Поездка не разубедила Достоевского в его отношении к Западу, скорее даже подтвердила и укрепила его: правду в народе бают — чужая сторонушка нахвалом живет, а наша и хайкою стоит.
— Да, скажу вам, господа, люди русские, — делился он впечатлениями с друзьями, вернувшись в Россию, — если где и возможен социализм, то уж не в Европе: герои буржуазной революции сами превратились едва ли не в первых эксплуататоров. Идеал Запада — обособиться каждому от всех, накопить побольше денег, завести как можно больше вещей, да тем и благоденствовать. Словом, идеала никакого, убеждений не спрашивайте. У нас, конечно, плотоядных подлецов, может, и не меньше, но там вполне уверены, что только так и надо, а больше и нет ничего...

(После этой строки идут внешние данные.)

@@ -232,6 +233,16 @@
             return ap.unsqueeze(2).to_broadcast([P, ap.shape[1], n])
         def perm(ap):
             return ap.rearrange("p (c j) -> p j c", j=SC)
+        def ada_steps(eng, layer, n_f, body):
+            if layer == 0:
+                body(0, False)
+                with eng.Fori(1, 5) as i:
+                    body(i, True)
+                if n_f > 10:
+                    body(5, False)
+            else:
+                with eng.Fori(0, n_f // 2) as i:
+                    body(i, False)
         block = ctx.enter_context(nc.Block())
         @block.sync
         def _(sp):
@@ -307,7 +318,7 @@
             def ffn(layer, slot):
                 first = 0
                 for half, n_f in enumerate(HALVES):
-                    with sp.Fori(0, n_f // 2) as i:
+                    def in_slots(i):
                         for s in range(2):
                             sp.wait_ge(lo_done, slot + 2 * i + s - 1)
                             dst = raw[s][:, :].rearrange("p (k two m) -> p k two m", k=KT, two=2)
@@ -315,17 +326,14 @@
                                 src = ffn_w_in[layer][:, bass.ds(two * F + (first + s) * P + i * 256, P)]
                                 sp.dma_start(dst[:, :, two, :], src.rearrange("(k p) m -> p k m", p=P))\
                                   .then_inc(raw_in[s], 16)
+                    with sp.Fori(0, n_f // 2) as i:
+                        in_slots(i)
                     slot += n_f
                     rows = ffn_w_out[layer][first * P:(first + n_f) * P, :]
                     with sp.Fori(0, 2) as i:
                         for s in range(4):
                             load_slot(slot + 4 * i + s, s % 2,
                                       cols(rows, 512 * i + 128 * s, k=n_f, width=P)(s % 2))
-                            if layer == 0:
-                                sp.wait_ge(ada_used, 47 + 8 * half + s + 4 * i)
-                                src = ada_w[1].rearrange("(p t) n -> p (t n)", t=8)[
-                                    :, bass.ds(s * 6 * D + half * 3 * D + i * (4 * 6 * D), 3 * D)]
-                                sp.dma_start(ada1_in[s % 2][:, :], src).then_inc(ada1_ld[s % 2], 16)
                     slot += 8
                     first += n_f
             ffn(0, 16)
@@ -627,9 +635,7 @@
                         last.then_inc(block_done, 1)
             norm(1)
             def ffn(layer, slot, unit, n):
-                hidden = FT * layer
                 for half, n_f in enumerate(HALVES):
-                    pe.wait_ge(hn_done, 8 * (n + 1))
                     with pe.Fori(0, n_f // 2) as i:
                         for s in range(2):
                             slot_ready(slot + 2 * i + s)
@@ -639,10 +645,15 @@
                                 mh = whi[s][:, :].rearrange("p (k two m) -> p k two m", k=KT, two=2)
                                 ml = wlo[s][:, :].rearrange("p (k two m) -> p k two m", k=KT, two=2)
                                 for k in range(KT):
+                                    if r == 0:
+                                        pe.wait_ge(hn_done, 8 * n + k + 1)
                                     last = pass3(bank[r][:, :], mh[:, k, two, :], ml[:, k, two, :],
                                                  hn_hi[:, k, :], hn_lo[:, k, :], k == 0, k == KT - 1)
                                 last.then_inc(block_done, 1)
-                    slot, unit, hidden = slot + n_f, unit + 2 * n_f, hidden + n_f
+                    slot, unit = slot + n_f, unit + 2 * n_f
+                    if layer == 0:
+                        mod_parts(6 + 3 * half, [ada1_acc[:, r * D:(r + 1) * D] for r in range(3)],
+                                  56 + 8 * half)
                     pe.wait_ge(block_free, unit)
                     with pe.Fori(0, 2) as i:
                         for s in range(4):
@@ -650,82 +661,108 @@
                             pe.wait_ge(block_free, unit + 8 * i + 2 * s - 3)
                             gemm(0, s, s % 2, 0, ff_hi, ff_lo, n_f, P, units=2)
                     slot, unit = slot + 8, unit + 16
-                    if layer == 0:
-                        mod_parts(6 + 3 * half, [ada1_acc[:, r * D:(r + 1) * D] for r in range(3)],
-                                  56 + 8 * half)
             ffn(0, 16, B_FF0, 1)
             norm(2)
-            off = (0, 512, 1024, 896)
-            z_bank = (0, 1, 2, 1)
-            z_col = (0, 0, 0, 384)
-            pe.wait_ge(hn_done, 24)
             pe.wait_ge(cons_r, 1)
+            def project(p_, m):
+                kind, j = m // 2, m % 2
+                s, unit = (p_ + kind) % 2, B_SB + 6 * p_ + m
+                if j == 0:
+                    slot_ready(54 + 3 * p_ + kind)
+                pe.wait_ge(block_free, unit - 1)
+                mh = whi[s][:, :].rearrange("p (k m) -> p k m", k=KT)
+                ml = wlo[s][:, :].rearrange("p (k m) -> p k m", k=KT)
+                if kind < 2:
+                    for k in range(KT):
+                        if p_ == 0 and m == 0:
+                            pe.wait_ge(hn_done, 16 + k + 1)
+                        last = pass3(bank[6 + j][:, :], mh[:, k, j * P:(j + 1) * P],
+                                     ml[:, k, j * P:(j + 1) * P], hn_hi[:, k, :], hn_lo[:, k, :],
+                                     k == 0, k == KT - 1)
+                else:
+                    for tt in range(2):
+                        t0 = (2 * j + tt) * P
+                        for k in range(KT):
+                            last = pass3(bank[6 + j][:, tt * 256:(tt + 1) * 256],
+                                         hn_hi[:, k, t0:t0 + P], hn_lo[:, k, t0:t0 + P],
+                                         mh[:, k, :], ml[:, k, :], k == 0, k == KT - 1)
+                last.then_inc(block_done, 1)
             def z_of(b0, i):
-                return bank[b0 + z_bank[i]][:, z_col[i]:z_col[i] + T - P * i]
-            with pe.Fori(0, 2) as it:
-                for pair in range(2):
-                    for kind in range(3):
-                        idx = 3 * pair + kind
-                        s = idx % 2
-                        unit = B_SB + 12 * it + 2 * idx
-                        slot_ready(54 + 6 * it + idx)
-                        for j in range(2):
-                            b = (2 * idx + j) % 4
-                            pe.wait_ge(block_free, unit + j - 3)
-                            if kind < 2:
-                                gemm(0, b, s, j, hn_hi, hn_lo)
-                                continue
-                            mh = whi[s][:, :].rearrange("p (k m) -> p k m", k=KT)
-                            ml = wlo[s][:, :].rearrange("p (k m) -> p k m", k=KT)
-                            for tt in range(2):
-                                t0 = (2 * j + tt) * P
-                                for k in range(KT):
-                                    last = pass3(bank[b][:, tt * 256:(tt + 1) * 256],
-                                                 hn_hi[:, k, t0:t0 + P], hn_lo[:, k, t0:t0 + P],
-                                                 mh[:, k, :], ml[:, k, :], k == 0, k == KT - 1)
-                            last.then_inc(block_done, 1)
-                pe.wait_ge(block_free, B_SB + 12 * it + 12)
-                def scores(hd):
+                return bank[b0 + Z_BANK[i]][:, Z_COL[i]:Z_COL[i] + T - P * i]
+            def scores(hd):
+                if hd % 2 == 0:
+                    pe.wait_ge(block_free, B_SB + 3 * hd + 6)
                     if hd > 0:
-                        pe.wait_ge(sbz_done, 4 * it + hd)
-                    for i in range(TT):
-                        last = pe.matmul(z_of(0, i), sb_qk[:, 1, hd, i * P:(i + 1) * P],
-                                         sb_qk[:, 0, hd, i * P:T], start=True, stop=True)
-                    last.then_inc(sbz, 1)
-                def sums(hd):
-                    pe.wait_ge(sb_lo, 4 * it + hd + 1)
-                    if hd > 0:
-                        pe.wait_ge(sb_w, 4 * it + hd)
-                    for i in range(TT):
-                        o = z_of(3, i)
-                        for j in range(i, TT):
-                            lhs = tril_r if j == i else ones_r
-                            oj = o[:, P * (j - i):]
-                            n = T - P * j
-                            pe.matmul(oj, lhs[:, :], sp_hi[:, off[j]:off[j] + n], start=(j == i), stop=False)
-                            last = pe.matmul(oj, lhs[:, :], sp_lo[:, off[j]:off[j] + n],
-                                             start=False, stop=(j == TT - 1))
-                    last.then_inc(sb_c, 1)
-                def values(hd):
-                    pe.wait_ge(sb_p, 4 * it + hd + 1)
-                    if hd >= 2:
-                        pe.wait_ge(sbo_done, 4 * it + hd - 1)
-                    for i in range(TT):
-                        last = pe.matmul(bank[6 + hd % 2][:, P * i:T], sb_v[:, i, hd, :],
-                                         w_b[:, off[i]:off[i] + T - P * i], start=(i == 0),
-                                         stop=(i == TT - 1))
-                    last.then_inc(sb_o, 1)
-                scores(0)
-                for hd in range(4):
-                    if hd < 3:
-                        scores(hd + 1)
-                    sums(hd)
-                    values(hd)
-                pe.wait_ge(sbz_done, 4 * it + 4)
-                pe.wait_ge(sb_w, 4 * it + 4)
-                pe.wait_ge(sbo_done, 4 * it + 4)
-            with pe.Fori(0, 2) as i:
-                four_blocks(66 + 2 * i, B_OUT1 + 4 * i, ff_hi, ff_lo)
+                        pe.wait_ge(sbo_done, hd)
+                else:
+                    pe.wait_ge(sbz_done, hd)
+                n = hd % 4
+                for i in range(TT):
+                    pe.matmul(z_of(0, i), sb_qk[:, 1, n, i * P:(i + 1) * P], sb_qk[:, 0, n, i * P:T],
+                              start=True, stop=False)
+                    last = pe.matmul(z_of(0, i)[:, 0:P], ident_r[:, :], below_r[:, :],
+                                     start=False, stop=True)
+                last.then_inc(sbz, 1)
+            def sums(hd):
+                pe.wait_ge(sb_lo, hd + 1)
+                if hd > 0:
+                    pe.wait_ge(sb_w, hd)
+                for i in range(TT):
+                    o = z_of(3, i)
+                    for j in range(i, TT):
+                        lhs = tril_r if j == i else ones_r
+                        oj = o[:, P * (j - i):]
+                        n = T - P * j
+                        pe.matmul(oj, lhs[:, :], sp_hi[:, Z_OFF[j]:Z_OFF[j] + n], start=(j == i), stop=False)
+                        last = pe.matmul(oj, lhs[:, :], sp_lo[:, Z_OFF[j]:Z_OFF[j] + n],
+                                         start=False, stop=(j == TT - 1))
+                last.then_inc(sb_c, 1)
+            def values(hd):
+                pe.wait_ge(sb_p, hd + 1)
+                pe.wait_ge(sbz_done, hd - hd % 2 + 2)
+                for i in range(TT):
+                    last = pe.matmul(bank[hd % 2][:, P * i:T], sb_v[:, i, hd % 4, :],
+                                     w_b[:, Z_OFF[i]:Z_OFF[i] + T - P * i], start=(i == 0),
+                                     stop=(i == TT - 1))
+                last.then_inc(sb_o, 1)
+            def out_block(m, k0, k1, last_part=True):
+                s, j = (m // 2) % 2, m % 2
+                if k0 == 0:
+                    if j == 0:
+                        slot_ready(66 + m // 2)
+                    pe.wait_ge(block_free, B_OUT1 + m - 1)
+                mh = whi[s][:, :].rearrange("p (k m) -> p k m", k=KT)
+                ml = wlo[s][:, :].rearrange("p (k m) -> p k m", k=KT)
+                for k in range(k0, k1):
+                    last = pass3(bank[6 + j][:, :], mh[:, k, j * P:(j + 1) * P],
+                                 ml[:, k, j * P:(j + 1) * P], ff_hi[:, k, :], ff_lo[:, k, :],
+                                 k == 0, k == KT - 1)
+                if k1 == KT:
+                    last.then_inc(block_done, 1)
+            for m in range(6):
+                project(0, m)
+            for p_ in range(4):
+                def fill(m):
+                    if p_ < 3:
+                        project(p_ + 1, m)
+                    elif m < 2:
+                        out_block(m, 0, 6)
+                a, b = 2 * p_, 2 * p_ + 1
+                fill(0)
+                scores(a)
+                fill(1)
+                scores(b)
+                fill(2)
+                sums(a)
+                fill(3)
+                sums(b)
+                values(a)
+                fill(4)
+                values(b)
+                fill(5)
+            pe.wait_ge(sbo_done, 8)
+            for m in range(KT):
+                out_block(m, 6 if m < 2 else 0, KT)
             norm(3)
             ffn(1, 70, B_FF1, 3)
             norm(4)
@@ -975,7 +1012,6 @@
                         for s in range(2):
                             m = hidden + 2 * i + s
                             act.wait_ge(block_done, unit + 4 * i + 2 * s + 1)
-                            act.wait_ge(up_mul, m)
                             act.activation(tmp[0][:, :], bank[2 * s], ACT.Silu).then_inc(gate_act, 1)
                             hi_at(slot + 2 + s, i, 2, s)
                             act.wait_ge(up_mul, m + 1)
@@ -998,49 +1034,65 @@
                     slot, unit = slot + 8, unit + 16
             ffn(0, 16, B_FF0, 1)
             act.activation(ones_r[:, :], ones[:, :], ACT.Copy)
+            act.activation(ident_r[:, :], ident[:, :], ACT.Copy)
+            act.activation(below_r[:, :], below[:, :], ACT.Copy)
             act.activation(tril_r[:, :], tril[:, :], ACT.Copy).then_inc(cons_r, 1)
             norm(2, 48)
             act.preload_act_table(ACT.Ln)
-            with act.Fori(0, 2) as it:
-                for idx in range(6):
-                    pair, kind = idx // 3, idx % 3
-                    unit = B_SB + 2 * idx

Да, ну а что же здесь, в России?
Новости, прямо сказать, невеселые, даже и вовсе грустные: «Современник» и «Русское слово» приостановлены на 8 месяцев. «Время» тоже чуть было не подверглось той же участи: уже и отношение о закрытии журнала подготовлено, но в последний момент почему-то высочайшего позволения не последовало29. Может быть, потому, что слишком увеличивать число «опасных государству» журналов сочли нежелательным? Во всяком случае, уже на следующий день после отъезда Федора Михайловича за границу Михаил Михайлович был вызван в следственную комиссию, где ему учинили допрос в связи с запрещенными статьями о пожарах. Михаил Михайлович взял их авторство на себя, так как подписаны они не были. Но дело не только в этом: несмотря на запреты цензуры и возможные последствия, Федор Михайлович перед отъездом хоть и тревожился: «Не быть бы беде», но настоял на том, чтобы в следующий, июльский, номер Михаил Михайлович вставил кусок о пожарах в обозрение «Наши домашние дела». И Михаил Михайлович пошел на ото. «Время» все-таки решилось и сумело не только сказать читателям свое мнение о пожарах, твердо заявить о непричастности к ним студенческой молодежи (в то время, как чуть не все газеты утверждали обратное), но и рассказать о таких правительственных мерах, как учреждение следственной комиссии, ужесточение цензуры, закрытие «Современника». Это «наше обвинение, наш протест», — заявило «Время». На такую отчаянную выходку вряд ли позволил бы себе решиться в те дни какой бы то ни было другой журнал. Более того, в обозрении прямо осуждалась тактика правительственного террора. Конечно, журнал Достоевских не заявлял о своей близости к революционному, или, как говорили в то время, «пожарному», направлению, да и не мог делать такие заявления уже и потому, что действительно не разделял подобных методов борьбы. Но все-таки и в эту чрезвычайно опасную последствиями пору ясно проводил свою принципиальную линию: с идеями можно бороться только идеями. «Для обеспечения общественного спокойствия и для ограждения общества от вторжения в него ложных и вредных учений и идей есть и другое очень действенное средство, — говорилось в обозрении. — Зло ничего так не боится, как гласности и общеизвестности».